Note: this marker was erected in 1963.

===18. Isles of Shoals===
Town of Rye
"About six miles offshore, these nine rocky islands served Europeans as a fishing station before the first mainland settlements were made in 1623. Capt. John Smith (1580-1631) named the group 'Smith's Isles' in 1614. The codfish that 'shoaled' or schooled there in huge numbers were a prized delicacy that supported 300 to 600 inhabitants before the revolution. By the mid-1800s, new hotels attracted a summer colony of writers and artists, chief of whom was poet Celia Thaxter (1835-1894). The Islands have supported religious conferences since 1897 and marine research since 1928."

===19. Thaddeus S. C. Lowe 1832–1913===
Town of Jefferson
"Born nearby, this inventor and scientist gained unique distinction as a pioneer aeronaut in the United States.
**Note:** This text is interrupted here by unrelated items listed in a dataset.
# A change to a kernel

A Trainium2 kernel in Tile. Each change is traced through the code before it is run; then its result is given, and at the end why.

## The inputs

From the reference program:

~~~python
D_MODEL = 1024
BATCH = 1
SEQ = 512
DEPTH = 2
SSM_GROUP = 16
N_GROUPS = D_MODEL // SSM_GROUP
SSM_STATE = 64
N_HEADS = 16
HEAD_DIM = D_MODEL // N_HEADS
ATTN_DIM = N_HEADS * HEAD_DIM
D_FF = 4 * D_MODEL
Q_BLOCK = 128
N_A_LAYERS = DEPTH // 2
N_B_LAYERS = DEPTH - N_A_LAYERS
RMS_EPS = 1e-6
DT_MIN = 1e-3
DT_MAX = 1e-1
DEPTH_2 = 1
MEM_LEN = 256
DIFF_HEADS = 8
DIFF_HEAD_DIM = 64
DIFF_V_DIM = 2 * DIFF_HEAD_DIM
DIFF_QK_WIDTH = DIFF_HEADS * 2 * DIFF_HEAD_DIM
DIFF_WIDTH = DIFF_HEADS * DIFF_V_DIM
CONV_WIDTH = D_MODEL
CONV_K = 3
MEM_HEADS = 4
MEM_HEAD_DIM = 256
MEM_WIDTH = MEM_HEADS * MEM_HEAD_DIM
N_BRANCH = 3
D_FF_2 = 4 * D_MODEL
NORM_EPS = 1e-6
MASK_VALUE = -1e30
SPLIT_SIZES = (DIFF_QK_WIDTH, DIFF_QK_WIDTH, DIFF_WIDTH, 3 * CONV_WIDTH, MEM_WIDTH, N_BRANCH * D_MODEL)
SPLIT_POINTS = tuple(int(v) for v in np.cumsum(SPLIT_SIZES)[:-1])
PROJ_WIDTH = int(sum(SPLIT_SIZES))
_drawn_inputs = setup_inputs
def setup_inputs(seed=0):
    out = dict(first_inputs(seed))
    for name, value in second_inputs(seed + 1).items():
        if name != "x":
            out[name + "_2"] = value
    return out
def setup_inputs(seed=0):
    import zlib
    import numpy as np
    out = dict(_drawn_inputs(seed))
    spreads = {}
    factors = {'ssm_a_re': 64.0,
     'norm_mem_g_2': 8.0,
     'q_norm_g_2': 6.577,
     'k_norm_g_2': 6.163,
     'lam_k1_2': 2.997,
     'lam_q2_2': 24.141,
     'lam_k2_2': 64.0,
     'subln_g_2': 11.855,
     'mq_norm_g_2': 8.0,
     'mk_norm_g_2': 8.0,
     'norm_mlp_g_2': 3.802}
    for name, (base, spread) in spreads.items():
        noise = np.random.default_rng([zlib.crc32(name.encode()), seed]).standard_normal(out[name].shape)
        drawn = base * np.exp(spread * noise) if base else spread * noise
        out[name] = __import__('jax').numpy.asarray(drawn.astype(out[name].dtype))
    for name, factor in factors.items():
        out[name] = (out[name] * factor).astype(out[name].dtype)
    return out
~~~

He organized and directed a military balloon force during the Civil War and later invented a number of important and basic devices for use in atmospheric observation and metallurgical processing."

===20. Captain Lovewell's War===
Town of Ossipee
"Was fought between 1722 and 1725 against several tribes of eastern Indians. The principal campaigns took place in the Ossipee region and led to the eventual withdrawal of the Indians to the north. Commemorated in Colonial literature by 'The Ballad of Lovewell's Fight.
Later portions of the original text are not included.